Impact of Centrality Measures on the Common Neighbors in Link Prediction for Multiplex Networks.

机构信息

Department of Information Technology and Communications, Azarbaijan Shahid Madani University, Tabriz, Iran.

School of Computer Science, Faculty of Science, Queensland University of Technology (QUT), Brisbane, Australia.

出版信息

Big Data. 2022 Apr;10(2):138-150. doi: 10.1089/big.2021.0254. Epub 2022 Mar 25.

Abstract

Complex networks are representations of real-world systems that can be better modeled as multiplex networks, where the same nodes develop multi-type connections. One of the important concerns about these networks is link prediction, which has many applications in social networks and recommender systems. In this article, similarity-based methods such as common neighbors (CNs) are the mainstream.

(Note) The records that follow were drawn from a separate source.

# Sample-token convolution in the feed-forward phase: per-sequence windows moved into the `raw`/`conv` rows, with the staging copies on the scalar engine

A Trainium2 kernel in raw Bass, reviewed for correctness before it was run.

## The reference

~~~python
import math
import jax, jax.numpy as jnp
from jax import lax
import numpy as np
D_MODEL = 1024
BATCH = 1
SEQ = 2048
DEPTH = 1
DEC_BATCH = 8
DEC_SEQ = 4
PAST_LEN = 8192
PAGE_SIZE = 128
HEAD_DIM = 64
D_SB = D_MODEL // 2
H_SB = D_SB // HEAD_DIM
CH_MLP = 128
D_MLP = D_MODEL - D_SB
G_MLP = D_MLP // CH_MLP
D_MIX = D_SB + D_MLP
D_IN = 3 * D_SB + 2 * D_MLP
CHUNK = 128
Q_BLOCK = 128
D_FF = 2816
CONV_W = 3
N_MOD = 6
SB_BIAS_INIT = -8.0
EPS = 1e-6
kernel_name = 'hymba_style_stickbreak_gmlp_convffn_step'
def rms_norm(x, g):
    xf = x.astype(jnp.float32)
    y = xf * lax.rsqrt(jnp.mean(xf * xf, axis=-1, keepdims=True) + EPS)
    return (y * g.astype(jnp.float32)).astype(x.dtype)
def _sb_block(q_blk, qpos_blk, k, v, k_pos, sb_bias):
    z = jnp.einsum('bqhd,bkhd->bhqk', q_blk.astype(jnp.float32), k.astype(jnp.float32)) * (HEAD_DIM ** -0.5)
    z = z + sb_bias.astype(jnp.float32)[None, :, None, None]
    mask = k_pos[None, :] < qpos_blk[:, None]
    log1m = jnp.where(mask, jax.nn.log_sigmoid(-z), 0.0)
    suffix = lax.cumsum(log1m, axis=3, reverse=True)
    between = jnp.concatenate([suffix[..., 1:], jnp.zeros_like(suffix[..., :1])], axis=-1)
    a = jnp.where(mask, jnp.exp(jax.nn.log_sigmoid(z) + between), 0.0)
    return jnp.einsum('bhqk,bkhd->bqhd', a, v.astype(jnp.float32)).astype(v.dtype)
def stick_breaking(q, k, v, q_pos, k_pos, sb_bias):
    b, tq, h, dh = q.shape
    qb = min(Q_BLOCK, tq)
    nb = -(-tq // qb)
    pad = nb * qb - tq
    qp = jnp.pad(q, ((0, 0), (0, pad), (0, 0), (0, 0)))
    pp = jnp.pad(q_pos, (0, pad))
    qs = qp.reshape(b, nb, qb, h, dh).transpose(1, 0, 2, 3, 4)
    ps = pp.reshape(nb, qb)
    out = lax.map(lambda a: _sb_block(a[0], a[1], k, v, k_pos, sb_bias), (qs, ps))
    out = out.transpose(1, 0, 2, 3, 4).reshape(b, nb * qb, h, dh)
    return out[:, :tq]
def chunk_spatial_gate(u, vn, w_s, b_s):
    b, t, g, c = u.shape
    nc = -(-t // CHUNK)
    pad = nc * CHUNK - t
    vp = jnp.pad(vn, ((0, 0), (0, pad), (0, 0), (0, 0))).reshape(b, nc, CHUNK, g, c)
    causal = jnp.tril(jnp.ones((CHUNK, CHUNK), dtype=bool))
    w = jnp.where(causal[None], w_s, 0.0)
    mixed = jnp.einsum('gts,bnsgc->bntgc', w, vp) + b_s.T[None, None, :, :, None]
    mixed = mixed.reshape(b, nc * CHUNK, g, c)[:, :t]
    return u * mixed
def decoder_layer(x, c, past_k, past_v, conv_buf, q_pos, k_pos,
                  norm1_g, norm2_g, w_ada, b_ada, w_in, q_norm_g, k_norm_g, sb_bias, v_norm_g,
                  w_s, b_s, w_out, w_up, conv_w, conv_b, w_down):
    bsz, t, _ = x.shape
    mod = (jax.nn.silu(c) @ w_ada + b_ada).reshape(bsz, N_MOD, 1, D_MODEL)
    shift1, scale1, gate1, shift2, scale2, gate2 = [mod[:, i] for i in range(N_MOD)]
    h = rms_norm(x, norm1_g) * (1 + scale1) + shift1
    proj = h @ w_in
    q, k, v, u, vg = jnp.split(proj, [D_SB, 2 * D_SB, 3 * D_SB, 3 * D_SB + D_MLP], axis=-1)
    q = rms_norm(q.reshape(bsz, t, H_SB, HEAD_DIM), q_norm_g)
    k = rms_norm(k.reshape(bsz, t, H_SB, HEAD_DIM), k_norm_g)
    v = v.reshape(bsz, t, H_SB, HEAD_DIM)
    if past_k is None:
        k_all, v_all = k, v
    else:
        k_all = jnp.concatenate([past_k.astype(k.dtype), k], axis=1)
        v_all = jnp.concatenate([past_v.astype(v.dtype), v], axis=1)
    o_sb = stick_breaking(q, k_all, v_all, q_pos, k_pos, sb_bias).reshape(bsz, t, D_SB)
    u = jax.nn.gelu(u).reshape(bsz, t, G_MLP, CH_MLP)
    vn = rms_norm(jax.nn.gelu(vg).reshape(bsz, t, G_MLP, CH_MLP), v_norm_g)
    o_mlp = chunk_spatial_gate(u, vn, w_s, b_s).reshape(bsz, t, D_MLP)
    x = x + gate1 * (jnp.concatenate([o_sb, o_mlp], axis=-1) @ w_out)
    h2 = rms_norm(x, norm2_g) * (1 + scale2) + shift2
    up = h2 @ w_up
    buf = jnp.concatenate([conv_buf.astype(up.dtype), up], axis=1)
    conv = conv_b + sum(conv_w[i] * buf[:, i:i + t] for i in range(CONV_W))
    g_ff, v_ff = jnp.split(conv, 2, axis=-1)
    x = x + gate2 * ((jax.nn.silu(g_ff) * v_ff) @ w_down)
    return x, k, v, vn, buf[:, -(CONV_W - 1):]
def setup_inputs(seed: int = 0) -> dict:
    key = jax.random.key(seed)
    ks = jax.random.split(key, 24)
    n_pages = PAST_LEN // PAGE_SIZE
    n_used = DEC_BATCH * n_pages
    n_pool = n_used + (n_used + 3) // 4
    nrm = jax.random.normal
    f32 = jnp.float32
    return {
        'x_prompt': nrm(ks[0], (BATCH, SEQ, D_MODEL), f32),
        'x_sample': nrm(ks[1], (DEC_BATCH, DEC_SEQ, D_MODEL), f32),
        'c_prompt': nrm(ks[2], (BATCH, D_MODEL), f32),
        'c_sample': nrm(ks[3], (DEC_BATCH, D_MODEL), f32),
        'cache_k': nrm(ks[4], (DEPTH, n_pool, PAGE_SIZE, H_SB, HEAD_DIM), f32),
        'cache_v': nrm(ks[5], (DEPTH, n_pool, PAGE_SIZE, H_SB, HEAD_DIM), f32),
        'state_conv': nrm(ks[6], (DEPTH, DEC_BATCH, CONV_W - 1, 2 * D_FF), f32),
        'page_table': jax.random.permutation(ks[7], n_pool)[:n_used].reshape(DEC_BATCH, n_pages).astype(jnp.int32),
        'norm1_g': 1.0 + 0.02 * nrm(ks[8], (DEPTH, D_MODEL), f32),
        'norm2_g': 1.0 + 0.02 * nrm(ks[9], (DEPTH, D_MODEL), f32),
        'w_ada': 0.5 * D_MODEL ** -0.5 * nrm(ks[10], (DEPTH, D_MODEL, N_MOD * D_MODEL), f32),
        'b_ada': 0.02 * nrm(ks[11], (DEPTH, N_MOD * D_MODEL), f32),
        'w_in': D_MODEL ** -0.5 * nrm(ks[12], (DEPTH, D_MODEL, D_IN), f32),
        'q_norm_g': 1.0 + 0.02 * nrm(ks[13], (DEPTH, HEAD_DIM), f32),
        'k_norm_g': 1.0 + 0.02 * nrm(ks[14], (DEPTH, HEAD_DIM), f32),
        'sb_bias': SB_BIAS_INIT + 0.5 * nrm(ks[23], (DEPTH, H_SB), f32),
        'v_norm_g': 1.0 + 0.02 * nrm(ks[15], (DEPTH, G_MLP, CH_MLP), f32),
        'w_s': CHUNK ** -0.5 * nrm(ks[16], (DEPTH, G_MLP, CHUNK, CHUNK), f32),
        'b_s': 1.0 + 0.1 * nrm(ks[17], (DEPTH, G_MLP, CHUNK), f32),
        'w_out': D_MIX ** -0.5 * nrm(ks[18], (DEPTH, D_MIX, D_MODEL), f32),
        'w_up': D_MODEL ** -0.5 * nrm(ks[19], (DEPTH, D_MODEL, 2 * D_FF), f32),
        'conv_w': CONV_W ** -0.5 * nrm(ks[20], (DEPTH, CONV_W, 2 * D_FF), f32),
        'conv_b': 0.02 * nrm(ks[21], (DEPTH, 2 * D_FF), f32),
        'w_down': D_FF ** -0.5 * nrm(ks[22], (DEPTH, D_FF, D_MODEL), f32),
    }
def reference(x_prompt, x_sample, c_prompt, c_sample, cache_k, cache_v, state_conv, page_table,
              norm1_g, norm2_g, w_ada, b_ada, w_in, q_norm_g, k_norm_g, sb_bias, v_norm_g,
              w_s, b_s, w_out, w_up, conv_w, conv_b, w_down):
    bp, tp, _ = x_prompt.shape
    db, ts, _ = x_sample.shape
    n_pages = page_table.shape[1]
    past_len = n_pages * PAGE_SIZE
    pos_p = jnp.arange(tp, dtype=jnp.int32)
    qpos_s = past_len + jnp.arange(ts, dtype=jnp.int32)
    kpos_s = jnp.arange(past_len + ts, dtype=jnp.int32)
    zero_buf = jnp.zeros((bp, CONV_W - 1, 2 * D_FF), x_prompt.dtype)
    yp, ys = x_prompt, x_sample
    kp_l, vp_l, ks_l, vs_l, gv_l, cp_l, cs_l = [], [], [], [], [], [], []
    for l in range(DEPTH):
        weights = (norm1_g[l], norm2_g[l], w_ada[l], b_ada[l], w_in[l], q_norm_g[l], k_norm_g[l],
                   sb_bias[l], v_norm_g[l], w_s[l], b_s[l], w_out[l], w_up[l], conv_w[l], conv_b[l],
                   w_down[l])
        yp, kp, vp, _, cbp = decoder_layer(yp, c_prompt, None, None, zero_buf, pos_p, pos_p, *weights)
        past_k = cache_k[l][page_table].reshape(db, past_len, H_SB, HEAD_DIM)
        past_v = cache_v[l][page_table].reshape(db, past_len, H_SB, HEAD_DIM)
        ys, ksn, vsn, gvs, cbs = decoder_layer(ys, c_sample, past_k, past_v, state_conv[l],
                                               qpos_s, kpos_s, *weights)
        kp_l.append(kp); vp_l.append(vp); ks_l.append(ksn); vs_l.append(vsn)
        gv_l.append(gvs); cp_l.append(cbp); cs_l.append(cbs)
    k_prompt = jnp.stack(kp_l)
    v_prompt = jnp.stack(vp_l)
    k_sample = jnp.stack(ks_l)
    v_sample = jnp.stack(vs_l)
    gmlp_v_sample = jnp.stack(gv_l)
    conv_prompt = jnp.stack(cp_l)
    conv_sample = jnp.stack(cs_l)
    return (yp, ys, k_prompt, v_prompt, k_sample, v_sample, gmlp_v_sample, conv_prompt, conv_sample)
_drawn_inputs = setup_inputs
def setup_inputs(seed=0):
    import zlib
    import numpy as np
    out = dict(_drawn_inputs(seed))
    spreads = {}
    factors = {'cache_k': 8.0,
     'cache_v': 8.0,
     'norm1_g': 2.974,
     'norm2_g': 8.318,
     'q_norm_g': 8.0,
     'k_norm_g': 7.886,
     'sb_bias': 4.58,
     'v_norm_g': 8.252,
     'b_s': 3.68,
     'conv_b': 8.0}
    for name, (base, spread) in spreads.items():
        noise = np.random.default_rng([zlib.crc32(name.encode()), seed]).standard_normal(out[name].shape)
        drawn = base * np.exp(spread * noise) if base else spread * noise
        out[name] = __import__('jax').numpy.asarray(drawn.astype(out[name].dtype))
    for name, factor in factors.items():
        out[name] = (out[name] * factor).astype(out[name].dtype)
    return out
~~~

However, in the CN method, the contribution of each CN in the likelihood of new connections is equally taken into account. In this work, we propose a new link prediction method namely Weighted Common Neighbors (WCN), which is based on CNs and various types of Centrality measures (including degree, k-core, closeness, betweenness, Eigenvector, and PageRank) to predict the formation of new links in multiplex networks. So, in this model, each CN has a different impact on the node connection likelihood. Moreover, we investigate the impact of interlayer information on improving the performance of link prediction in the target layer. Using Area under the ROC Curve and precision as evaluation metrics, we perform a comprehensive experimental evaluation of our proposed method on seven real multiplex networks. The results validate the improved performance of our proposed method compared with existing methods, and we show that the performance of proposed methods is significantly improved while using interlayer information in multiplex networks.

摘要

复杂网络是对真实系统的表示,可以更好地建模为多重网络,其中相同的节点发展出多种类型的连接。这些网络的一个重要关注点是链路预测,它在社交网络和推荐系统中有许多应用。在本文中,基于相似性的方法,如共同邻居(CNs)是主流。然而,在 CN 方法中,每个 CN 在新连接可能性中的贡献被同等考虑。在这项工作中,我们提出了一种新的链路预测方法,即加权共同邻居(WCN),它基于 CN 和各种类型的中心性度量(包括度、k-核、接近度、介数、特征向量和 PageRank)来预测多重网络中新链路的形成。因此,在这个模型中,每个 CN 对节点连接的可能性有不同的影响。此外,我们研究了跨层信息对提高目标层链路预测性能的影响。使用 ROC 曲线下面积和精度作为评估指标,我们在七个真实的多重网络上对我们提出的方法进行了全面的实验评估。结果验证了与现有方法相比,我们提出的方法的性能得到了提高,并且我们表明,在多重网络中使用跨层信息时,我们提出的方法的性能得到了显著提高。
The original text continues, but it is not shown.